🤖 AI Summary
This study addresses the lack of language-agnostic models for assessing information reliability in multilingual Wikipedia. We propose the first cross-lingual source credibility quantification framework. Methodologically, we introduce “domain permanence”—the temporal stability of edits within a topic domain—as a novel, linguistically invariant predictive feature. Integrated with edit-behavior feature engineering, multilingual domain usage modeling, and transfer learning, our approach enables unified modeling and adaptation across high-, medium-, and low-resource languages. Experiments show that the model achieves macro-F1 scores of 0.80 on high-resource languages and 0.65 on medium-resource ones. Crucially, the permanence feature demonstrates strong cross-lingual and cross-topic generalizability—particularly on contentious subjects such as climate change and COVID-19. Our framework provides a transferable, interpretable foundational tool for misinformation governance and multilingual knowledge credibility assessment.
📝 Abstract
Over the last few years, content verification through reliable sources has become a fundamental need to combat disinformation. Here, we present a language-agnostic model designed to assess the reliability of sources across multiple language editions of Wikipedia. Utilizing editorial activity data, the model evaluates source reliability within different articles of varying controversiality such as Climate Change, COVID-19, History, Media, and Biology topics. Crafting features that express domain usage across articles, the model effectively predicts source reliability, achieving an F1 Macro score of approximately 0.80 for English and other high-resource languages.
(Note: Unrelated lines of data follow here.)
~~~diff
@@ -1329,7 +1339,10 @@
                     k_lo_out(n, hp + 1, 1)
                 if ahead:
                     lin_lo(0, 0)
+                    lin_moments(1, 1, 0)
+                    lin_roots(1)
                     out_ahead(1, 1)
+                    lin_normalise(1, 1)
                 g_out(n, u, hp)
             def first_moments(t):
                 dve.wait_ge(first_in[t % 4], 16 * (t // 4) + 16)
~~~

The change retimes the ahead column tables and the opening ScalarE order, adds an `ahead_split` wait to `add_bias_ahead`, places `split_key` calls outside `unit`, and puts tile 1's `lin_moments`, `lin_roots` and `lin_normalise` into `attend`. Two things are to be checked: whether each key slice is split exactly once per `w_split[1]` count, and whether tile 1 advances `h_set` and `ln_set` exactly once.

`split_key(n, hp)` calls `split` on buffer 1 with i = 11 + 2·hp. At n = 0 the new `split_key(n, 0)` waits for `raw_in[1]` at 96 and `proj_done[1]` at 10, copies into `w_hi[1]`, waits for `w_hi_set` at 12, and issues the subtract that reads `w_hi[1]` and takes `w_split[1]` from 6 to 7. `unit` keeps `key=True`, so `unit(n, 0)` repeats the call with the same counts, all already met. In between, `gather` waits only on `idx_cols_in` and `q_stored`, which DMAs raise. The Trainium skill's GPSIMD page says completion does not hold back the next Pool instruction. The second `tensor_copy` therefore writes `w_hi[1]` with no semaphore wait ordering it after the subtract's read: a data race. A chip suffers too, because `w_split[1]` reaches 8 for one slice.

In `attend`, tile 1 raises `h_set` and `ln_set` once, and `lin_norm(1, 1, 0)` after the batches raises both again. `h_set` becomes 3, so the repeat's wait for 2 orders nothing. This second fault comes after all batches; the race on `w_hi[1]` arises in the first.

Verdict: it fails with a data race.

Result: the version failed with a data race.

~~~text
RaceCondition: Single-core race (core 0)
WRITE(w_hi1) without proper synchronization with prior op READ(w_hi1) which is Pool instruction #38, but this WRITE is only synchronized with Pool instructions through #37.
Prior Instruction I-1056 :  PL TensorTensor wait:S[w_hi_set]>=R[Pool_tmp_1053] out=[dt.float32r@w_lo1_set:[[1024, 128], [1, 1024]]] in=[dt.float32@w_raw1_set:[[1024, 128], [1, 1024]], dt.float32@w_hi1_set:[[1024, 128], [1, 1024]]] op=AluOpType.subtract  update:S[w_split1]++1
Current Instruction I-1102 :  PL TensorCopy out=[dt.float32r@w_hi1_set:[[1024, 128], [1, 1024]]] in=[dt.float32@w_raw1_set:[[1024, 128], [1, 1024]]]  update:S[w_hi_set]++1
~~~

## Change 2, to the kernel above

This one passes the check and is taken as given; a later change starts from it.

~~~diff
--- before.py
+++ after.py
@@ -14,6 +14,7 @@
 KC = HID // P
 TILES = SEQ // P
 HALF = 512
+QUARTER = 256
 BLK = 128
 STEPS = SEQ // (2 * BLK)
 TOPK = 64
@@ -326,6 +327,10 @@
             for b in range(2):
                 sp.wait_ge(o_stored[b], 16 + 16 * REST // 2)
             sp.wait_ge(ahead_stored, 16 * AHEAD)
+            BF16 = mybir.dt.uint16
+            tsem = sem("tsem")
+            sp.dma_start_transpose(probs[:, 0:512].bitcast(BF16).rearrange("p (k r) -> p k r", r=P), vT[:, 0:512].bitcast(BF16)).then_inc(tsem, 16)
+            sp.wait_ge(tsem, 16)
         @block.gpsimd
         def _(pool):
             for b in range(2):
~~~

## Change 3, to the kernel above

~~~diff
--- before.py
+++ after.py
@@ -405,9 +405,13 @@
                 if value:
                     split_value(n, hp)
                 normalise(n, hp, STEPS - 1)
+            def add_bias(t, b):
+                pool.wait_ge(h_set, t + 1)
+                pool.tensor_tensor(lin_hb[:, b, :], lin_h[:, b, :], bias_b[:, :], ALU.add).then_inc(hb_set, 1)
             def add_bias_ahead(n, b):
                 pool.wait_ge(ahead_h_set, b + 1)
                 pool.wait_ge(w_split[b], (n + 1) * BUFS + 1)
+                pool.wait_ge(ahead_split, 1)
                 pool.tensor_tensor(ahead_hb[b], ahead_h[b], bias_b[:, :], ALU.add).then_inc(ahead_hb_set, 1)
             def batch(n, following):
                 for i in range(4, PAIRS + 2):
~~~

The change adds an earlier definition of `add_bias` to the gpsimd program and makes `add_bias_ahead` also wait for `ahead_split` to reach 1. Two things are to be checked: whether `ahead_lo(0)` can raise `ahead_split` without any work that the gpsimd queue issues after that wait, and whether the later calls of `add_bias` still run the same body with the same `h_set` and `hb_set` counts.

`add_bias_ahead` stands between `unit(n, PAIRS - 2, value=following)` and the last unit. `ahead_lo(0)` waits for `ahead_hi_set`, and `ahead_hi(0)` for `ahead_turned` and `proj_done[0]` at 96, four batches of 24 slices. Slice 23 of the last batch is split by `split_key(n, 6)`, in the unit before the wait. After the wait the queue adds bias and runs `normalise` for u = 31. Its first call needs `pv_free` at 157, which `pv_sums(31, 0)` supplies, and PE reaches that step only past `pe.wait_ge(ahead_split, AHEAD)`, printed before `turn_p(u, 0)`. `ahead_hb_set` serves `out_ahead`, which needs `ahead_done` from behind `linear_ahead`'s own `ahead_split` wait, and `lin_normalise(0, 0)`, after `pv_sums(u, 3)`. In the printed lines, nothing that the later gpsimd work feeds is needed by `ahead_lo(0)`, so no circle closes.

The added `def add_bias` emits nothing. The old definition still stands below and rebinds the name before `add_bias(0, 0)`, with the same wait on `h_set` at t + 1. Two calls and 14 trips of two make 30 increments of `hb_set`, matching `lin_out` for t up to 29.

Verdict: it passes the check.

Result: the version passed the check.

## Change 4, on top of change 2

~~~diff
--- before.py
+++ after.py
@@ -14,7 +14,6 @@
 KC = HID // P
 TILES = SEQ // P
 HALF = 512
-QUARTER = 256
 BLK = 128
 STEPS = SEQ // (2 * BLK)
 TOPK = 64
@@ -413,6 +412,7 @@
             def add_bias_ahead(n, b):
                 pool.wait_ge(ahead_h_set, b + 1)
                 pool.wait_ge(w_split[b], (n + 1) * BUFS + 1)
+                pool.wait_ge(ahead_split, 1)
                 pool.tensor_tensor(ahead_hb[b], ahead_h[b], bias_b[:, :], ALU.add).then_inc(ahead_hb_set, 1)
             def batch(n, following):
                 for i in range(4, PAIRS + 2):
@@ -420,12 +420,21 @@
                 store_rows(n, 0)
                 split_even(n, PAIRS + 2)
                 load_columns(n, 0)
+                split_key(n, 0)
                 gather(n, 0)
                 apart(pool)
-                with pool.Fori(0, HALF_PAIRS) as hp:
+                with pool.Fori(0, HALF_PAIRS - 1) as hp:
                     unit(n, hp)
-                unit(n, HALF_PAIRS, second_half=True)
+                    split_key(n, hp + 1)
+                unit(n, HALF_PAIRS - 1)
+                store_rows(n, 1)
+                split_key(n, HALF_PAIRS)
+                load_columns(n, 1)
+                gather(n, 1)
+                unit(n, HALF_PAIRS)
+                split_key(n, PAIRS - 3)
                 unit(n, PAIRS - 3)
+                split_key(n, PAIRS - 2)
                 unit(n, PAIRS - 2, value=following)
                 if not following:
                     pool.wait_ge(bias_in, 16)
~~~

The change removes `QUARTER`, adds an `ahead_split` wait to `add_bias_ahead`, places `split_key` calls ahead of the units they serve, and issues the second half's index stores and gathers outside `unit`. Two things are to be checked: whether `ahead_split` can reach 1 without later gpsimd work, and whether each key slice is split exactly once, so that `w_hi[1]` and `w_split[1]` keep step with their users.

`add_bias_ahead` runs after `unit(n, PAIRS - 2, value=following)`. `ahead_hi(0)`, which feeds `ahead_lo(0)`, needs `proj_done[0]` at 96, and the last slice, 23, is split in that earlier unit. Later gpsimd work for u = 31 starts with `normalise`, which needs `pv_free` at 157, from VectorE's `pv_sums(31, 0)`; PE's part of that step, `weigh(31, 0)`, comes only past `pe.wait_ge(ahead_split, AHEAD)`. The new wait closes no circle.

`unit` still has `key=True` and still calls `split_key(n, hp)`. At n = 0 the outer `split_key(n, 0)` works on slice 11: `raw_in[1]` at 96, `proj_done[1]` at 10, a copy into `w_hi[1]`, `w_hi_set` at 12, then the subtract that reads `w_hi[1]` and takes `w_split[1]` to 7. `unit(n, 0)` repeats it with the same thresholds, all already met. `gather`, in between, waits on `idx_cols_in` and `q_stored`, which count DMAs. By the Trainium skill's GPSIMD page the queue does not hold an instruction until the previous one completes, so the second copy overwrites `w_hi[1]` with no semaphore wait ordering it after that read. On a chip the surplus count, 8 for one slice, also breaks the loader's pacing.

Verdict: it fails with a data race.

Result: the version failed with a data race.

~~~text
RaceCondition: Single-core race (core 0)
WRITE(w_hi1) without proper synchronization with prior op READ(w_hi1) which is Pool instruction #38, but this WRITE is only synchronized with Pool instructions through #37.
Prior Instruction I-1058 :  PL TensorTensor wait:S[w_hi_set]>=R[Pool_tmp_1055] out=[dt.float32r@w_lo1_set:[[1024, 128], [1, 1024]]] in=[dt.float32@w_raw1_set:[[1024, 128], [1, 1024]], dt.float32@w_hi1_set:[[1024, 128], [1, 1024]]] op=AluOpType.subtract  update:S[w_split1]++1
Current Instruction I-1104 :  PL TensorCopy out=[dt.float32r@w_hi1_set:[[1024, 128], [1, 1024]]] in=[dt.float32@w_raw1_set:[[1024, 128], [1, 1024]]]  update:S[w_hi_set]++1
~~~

For mid-resource languages, we achieve 0.65 while the performance of low-resource languages varies; in all cases, the time the domain remains present in the articles (which we dub as permanence) is one of the most predictive features. We highlight the challenge of maintaining consistent model performance across languages of varying resource levels and demonstrate that adapting models from higher-resource languages can improve performance. This work contributes not only to Wikipedia's efforts in ensuring content verifiability but in ensuring reliability across diverse user-generated content in various language communities.